Data Catalog

Warning

Updates are open for review; srvo approval is still pending. Log the approval in the compliance change log before treating this section as authoritative.

1 Purpose

The data catalog describes every structured dataset Ethical Capital uses for client service, compliance, research, marketing, and finance. Each record documents lineage, stewardship, sensitivity, and operational expectations so teams know how to request access and how often information refreshes.

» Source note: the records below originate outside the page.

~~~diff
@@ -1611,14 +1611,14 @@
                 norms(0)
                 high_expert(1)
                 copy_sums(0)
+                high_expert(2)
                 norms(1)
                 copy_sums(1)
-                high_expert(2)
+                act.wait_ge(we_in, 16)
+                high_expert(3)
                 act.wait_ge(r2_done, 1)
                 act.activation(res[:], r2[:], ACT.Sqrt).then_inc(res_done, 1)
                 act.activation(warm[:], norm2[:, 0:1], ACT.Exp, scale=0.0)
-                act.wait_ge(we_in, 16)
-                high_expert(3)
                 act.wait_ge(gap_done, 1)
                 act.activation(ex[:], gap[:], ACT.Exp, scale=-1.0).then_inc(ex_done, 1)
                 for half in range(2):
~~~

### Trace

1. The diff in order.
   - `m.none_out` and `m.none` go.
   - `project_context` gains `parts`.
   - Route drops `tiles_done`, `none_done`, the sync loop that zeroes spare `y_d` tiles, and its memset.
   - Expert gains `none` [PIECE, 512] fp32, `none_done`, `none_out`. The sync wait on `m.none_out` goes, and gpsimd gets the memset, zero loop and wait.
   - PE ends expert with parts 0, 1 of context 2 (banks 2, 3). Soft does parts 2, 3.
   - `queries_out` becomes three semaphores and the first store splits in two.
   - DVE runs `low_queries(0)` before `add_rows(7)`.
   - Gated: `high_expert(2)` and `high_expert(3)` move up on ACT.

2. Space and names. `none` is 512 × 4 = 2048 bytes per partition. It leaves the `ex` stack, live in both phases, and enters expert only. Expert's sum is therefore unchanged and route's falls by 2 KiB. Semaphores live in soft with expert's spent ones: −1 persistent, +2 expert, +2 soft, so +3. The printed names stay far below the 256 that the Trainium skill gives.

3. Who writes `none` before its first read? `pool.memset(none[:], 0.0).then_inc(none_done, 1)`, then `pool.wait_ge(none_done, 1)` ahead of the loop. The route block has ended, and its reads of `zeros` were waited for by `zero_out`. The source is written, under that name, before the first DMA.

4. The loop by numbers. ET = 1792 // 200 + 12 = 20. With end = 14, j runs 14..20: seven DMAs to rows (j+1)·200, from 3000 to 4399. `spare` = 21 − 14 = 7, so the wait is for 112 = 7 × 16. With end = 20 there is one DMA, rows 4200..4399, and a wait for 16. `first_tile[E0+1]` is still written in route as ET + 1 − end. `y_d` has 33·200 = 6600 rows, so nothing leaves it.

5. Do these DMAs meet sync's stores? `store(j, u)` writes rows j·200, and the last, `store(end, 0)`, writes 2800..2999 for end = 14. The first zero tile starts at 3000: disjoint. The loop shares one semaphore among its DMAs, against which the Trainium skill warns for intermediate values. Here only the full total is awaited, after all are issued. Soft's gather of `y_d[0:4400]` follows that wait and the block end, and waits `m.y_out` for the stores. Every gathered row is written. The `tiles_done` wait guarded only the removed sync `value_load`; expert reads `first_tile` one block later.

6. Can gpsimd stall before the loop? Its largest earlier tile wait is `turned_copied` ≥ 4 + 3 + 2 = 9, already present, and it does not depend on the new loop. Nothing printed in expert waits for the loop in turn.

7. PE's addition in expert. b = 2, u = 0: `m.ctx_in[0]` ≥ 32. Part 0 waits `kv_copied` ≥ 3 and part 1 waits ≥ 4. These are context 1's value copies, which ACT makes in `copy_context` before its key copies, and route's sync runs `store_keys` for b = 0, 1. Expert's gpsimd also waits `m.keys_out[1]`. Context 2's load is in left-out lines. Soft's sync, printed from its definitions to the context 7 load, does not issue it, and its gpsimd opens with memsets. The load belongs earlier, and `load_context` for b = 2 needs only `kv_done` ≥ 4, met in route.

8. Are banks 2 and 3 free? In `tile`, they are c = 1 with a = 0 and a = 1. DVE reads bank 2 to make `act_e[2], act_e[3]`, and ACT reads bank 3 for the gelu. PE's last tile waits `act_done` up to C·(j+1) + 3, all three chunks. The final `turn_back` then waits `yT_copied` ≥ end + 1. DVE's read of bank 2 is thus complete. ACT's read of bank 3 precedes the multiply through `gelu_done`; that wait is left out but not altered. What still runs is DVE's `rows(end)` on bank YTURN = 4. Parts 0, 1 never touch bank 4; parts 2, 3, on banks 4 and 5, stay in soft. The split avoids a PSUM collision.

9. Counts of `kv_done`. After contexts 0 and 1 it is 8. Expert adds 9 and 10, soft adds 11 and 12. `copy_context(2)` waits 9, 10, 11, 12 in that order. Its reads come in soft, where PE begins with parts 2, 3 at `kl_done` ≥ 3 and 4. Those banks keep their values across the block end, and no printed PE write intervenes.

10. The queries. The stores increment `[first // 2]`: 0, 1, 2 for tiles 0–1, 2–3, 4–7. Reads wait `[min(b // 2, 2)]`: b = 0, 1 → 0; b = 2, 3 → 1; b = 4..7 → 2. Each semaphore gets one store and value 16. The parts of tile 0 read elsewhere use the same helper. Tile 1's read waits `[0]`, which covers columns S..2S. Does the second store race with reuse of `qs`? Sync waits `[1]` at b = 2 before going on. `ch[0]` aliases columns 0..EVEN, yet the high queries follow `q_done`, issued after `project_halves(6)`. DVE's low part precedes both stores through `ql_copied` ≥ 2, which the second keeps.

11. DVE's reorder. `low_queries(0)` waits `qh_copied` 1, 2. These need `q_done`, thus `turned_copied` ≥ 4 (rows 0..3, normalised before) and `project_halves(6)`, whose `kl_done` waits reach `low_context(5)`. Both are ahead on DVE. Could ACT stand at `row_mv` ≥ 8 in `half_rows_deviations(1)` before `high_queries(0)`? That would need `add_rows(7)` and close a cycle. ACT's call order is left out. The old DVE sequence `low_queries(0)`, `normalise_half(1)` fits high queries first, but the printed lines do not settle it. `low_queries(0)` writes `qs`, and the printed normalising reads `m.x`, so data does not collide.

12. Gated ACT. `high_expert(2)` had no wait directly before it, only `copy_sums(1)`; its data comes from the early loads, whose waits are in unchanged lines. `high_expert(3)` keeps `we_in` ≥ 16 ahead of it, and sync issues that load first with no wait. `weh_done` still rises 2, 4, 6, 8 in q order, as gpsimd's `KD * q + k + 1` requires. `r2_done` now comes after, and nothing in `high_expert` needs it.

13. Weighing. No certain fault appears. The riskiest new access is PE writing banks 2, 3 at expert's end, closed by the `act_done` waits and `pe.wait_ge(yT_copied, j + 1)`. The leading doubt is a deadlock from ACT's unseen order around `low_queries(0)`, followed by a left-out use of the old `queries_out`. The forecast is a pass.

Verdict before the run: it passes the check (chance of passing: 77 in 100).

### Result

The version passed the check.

2 Required Metadata Fields

Field	Description	Owner
`dataset_name`	Canonical name used in DuckDB, Snowflake, or shared drives.	Data Steward
`business_domain`	Primary business function (e.g., Compliance, Client Experience, Research, Finance).	srvo
`source_system`	Original system of record (Buttondown, LACRM, Schwab, Workbench, etc.).	IT/Automation
`refresh_cadence`	Expected update frequency (`daily`, `weekly`, `T+2`, `on-demand`).	Data Steward
`retention_policy`	How long data is stored and where archives live (`S3 infrequent access`, `72h temp table`, etc.).	Compliance
`sensitivity_class`	Classification aligned with the Compliance Manual (PII, Confidential, Internal, Public).	Compliance
`schema_reference`	Link to the corresponding format spec or ERD within `reference/data-formats/`.	Data Steward
`downstream_dependencies`	Processes, dashboards, or reports that rely on the dataset.	Team using dataset
`access_method`	How to request or programmatically access (e.g., `duckdb:/warehouse/client.db`, API key vault entry).	IT/Automation
`quality_checks`	Automated or manual controls run during ingestion (lychee, dbt tests, manual review).	Data Steward

3 Catalog Elements

3.1 Domains

We group datasets by business domain to simplify ownership and review cycles:

Client Experience – onboarding packets, review prep, ACAT tracking, communications.
Compliance – books and records extracts, advisor attestations, marketing approvals, regulatory filings.
Investment Research – exclusion screens, portfolio analytics, backtests, attribution models.
Finance & Operations – billing exports, expense ledgers, vendor management artifacts.

3.2 Storage Locations

DuckDB Warehouses (~/warehouse/*.db) for analytics-ready tables and joins.
S3 Object Storage for large historical archives or CSV templates.
Cloud SaaS (Buttondown, LACRM, Schwab Advisor Center) as systems of record; catalog entries link to API documentation and export procedures.

3.3 Stewardship Workflow

Draft new dataset entry using the metadata table above.
Link to the relevant specification in reference/data-formats/ or include a short schema section if no spec exists yet.
Add the record to the data_catalog.yml (stored alongside automation scripts) and reference it from this page.
Submit a pull request with validation output (lychee, schema checks) and note any downstream updates.

3.4 Example Entry

- dataset_name: onboarding_client_packets
  business_domain: Client Experience
  source_system: LACRM API v2
  refresh_cadence: daily
  retention_policy: S3://ecic-data/onboarding/ (7y)
  sensitivity_class: PII
  schema_reference: reference/data-formats/client_master_template.csv
  downstream_dependencies:
    - runbooks/onboarding
    - dashboards/client_lifecycle.qmd
  access_method: duckdb:///warehouse/client.db
  quality_checks:
    - dbt.tests.unique: client_id
    - qa_scripts/onboarding_document_audit.py

4 Next Steps

Add new datasets to the catalog whenever a pipeline is built or modified.
Keep refresh cadences aligned with automation schedules; update both if either changes.
Review the data catalog during quarterly governance checks to confirm ownership, retention, and sensitivity remain accurate.